The rmkb project produces a small binary for the reMarkable 2, which when run over SSH, simulates keystrokes on the device.

N.B. This project is somewhere between a proof-of-concept and a joke. It may be useful to investigate how the reMarkable works with a keyboard, but it is not, and will never be, a daily driver for using a keyboard with your reMarkable.

Installation

Installation and use of rmkb require an SSH connection to your reMarkable device. This reMarkable guide page can get you started.

To download rmkb, SSH into your device and run

wget https://github.com/rschroll/rmkb/releases/download/v0.2/rmkb

Then, make the binary executable:

chmod a+x rmkb
A note about security

Downloading and running binaries from random people on the internet is not a great idea, security-wise. For openness, the binary is built on GitHub Actions. You can checkout the workflow and examine the build logs. A sha256sum of the binary is computed in the build process. Use this to verify that the binary you downloaded was the same as was built in the GitHub Action. On either your reMarkable or your computer, run

sha256sum rkmb

The output should be the same as in the GitHub Actions log for the version that you have downloaded.

Usage

SSH into your reMarkable device and run

./rmkb

All the keystrokes you type will be forwarded on to appear as if they were typed into a keyboard attached to the reMarkable itself. (However, see the caveats section below.)

Command mode

In order to issue commands to rmkb itself, you must enter command mode with Ctrl-q. This will cause a ? prompt to appear. Type q to quit rmkb, or h to list other commands. After a valid command, rmkb exits command mode and returns to echoing keystrokes.

Caveats

rmkb works by trying to reconstruct the keys that you've pressed based on the characters that get sent to it over SSH. This is a surprisingly difficult problem, and there is not a one-to-one mapping between keystrokes and characters. While letters, numbers, and symbols should mostly work, modifier keys are a bit more of a crap-shoot.

  1. rmkb has been developed and tested only on US QWERTY keyboards. I think the keyboard on your computer shouldn't matter, as long as you're typing ASCII characters. If you enter any other characters, rmkb will likely fail. I don't think the language you've chosen for your on-screen keyboard matters, but I haven't exhaustively checked this.

  2. Pressing a modifier key (Shift, Ctrl, Alt) does not cause a character to be sent to rmkb, so it is unaware when these are pressed in isolation.

  3. Some keystrokes will be captured by your operating system, window manager, terminal emulator, or SSH client. rmkb will never see them, and therefore cannot forward them to the reMarkable.

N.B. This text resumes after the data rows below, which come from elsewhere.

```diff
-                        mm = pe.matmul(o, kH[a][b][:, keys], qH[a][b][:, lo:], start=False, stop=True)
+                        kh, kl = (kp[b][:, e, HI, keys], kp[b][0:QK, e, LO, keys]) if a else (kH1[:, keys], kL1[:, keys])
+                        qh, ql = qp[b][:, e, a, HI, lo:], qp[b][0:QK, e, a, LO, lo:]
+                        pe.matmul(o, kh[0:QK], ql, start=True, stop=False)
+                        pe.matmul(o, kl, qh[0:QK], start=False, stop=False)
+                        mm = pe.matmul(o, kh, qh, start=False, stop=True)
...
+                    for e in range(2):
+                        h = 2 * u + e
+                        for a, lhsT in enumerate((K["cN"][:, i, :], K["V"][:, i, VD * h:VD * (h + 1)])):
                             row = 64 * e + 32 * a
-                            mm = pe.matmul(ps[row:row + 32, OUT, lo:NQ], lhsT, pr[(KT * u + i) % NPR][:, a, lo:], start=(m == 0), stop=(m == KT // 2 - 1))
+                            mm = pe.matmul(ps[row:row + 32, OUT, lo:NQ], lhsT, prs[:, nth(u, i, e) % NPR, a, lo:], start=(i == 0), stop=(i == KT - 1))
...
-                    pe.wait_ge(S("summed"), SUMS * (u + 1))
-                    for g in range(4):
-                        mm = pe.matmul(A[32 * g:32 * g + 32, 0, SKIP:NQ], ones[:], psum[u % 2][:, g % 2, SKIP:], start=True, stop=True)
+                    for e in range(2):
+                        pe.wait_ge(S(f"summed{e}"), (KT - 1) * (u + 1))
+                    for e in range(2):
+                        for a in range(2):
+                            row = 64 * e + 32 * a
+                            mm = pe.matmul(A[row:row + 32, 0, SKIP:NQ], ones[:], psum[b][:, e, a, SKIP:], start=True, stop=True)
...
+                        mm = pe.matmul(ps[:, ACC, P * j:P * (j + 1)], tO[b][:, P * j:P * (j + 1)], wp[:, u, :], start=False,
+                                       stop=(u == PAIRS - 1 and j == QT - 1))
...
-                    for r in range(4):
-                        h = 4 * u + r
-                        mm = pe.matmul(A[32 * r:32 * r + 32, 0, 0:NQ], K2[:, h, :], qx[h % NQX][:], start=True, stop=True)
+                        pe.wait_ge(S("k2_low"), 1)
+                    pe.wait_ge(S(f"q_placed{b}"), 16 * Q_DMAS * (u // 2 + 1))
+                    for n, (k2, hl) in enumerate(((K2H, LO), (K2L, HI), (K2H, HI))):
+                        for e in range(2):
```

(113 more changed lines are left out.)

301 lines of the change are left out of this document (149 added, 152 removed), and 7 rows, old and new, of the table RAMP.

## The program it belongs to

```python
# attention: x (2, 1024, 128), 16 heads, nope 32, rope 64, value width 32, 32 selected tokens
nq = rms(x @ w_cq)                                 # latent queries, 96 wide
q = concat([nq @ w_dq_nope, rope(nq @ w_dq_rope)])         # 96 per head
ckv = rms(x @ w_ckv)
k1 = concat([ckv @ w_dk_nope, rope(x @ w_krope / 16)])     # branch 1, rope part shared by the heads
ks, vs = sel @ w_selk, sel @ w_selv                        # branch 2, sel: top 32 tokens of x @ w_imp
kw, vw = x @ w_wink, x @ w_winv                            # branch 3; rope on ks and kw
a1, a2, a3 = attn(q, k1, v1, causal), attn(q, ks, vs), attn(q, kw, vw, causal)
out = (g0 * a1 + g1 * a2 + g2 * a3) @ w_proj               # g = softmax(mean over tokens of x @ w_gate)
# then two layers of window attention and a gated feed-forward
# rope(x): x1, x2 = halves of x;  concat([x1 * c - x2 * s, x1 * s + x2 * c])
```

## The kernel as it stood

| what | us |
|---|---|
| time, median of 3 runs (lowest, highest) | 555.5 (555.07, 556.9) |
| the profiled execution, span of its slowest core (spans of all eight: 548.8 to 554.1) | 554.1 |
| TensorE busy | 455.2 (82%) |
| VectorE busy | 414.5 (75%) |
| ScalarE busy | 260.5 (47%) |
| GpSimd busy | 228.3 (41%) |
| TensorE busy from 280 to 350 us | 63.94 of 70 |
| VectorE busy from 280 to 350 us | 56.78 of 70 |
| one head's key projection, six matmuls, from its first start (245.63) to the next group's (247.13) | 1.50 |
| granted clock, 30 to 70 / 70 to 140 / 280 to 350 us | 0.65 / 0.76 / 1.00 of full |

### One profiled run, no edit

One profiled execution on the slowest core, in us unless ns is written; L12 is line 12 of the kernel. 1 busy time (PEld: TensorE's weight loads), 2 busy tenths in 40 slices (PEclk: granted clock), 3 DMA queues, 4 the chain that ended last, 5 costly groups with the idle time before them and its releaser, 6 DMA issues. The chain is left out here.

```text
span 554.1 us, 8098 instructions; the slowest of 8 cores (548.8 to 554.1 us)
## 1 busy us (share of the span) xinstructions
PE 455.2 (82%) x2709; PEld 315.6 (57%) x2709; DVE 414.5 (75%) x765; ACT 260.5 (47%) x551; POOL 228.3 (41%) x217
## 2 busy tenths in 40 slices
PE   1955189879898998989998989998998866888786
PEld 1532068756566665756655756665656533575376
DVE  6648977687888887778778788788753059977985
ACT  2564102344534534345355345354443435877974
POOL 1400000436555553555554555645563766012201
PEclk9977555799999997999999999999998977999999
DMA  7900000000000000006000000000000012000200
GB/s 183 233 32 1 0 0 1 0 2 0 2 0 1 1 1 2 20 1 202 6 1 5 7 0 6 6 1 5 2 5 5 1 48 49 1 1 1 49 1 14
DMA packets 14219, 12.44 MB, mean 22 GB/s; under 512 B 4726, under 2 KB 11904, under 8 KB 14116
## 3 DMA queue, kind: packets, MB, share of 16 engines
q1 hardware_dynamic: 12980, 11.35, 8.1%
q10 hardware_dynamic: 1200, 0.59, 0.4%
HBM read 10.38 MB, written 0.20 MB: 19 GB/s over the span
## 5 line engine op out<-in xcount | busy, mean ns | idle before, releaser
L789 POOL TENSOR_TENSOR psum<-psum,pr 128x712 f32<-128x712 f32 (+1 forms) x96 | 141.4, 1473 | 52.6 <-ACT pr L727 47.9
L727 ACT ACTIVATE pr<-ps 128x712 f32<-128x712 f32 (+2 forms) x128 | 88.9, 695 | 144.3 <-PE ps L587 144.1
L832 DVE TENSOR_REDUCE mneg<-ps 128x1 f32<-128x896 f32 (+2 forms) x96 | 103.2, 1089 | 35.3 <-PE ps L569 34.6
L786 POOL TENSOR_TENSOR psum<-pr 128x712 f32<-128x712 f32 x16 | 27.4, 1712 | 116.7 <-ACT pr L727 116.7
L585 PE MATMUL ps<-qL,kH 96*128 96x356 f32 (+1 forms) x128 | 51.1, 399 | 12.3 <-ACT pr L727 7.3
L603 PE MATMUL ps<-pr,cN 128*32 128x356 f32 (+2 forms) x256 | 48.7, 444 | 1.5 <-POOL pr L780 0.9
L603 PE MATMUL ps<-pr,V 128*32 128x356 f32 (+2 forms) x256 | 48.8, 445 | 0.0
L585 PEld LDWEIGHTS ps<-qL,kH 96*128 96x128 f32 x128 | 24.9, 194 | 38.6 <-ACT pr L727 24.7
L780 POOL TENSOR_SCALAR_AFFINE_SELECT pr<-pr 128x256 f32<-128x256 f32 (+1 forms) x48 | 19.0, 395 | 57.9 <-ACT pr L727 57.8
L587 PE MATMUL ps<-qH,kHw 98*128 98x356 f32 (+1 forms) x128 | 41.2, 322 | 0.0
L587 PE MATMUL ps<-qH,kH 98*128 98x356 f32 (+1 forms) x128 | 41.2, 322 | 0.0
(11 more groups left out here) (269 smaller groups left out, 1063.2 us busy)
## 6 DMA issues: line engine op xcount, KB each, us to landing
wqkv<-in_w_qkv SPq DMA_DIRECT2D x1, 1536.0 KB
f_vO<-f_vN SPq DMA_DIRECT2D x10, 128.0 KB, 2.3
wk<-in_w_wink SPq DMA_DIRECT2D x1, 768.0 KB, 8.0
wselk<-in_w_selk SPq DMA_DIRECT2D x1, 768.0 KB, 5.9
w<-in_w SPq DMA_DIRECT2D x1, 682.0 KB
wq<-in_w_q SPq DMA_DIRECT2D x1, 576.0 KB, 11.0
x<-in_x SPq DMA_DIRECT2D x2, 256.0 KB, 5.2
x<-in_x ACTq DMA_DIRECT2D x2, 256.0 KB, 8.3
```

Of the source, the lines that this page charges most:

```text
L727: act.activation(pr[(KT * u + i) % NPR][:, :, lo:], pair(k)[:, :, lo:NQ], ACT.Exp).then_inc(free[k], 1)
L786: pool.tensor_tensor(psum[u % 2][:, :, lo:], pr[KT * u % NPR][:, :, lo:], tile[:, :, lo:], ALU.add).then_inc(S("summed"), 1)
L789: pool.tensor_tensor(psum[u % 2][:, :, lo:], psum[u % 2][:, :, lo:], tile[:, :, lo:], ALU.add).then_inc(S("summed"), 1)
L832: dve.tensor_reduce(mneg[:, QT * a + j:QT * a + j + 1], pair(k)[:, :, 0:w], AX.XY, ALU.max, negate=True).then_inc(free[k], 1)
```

  4. Sometimes, the same character will be produced with and without a modifier. (On my system, Ctrl-1 produces the 1 character.) Thus, rmkb won't always be able to detect which modifiers have been pressed.

  5. There are many different standards for encoding characters in terminal applications. I've been testing with terminals that identify themselves as xterm. If rmkb starts complaining about unrecognized escape characters, please open an issue.

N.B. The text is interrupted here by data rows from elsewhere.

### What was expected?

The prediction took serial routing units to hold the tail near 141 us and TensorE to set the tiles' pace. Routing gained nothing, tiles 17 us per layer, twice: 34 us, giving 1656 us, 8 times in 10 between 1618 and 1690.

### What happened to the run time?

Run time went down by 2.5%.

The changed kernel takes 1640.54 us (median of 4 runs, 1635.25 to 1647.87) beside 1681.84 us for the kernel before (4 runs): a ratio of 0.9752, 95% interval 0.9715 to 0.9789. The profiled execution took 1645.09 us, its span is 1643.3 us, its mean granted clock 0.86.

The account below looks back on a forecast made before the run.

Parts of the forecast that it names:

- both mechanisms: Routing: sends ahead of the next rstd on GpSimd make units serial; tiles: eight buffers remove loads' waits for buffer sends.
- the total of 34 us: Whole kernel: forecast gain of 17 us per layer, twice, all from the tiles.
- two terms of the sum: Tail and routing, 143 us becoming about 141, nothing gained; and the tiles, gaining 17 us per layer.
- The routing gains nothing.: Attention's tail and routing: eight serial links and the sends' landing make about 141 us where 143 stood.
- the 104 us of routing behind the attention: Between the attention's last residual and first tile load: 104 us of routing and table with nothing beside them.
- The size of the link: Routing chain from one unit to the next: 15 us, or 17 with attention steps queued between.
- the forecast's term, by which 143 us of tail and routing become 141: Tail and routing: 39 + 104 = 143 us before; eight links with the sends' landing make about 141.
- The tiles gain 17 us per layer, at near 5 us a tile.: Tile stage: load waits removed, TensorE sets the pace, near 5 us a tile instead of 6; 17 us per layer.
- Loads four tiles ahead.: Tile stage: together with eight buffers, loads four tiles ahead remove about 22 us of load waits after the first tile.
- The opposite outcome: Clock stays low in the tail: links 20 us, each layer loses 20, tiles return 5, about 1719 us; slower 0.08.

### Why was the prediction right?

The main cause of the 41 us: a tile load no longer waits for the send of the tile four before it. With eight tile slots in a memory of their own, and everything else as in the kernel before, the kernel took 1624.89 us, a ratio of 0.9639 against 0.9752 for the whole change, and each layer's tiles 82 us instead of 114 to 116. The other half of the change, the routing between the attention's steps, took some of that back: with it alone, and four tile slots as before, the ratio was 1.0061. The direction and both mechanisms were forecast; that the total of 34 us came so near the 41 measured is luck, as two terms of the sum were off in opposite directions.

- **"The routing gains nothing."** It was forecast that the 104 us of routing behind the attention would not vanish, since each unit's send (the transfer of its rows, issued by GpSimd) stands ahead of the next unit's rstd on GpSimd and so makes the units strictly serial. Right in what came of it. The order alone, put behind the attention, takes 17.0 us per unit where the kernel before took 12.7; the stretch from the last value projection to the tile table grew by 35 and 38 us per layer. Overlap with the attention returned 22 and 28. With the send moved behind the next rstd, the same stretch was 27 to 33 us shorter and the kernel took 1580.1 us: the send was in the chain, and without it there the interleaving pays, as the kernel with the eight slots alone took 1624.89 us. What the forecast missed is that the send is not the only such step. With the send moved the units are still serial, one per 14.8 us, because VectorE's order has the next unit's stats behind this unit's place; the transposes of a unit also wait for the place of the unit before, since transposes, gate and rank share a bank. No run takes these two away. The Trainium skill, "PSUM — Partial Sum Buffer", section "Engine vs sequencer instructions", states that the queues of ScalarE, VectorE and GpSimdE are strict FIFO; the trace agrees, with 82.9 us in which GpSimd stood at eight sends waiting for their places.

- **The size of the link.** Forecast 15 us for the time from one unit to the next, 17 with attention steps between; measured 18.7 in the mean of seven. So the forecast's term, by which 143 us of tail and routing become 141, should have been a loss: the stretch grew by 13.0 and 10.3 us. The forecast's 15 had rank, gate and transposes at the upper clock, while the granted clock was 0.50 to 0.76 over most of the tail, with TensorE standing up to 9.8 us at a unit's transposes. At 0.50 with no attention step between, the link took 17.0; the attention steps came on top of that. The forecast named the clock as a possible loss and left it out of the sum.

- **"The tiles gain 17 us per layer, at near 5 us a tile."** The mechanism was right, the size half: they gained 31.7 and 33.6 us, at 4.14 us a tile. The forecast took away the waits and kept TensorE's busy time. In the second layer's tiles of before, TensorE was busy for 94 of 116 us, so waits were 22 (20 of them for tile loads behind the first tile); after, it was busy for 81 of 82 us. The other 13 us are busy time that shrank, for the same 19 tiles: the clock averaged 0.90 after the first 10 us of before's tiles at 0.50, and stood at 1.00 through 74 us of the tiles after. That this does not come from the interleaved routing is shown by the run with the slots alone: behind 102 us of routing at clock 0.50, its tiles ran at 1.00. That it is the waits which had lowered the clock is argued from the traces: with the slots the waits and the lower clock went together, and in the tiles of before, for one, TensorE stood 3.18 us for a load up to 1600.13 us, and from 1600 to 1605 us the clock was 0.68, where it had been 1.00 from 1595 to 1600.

To help you enter more complex key chords, the command mode lets you toggle a modifier key on for the next keystroke, or lock it on for all following keystrokes. Open command mode, with Ctrl-q, and press a to make the next keystroke have the Alt modifier included. The A in the prompt should become bold signifying this. Alternatively, press A to lock the Alt modifier on. The A in the prompt should now be underlined. The c and s keys behave similarly for Ctrl and Shift.

For some reason, the on-screen keyboard pops up when you are entering text with rmkb.

Development

To build rmkb for the reMarkable, you need the reMarkable toolchain. I've been using the official 4.0.117 release for the reMarkable 2. The toolchain is intended for Linux machines, but I know people have gotten it to run in Docker.

This file is a self-extracting shell script, which unpacks, by default to /opt/codex. You may need to run the script as root.

You will need to source the environment-setup file that got installed with the toolchain to get everything set up for cross-compilation. Then, simply running make should build rmkb.

To help with development, the make deploy target attempts to copy the binary over to the reMarkable device. It assumes that it can be reached at remarkable.local. If that's not the case, set the rmdevice environmental variable with the right host name or IP address.

Other approaches

As this system of detecting keystrokes became more involved, I considered a couple of other mechanisms. I ultimately decided against them, but I record them here, in case someone else is considering them.

Separate app

Instead of relying on the program in the SSH client detecting the keystrokes, a GUI program could run on your computer. This would find it much easier to record modifier keys and chords. This information could be sent over a socket to the reMarkable.

However, this would require two separate programs working in sync. Different OSes would likely require different toolkits to be able to capture the keystrokes reliably. This seemed like too big of a lift for this silly project, but it's probably the way to go if you want to solve this for real.

Capturing /dev/input/event0

On Linux machines, all keystrokes can be read from /dev/input/event0 (or 1, or 2,...). (In fact, writing to such a file is basically how rmkb works.) We could read from your computer and write them on the reMarkable. This could probably be accomplished by piping the event file into SSH, and the data would already be in the right format to serve as keystrokes on the reMarkable.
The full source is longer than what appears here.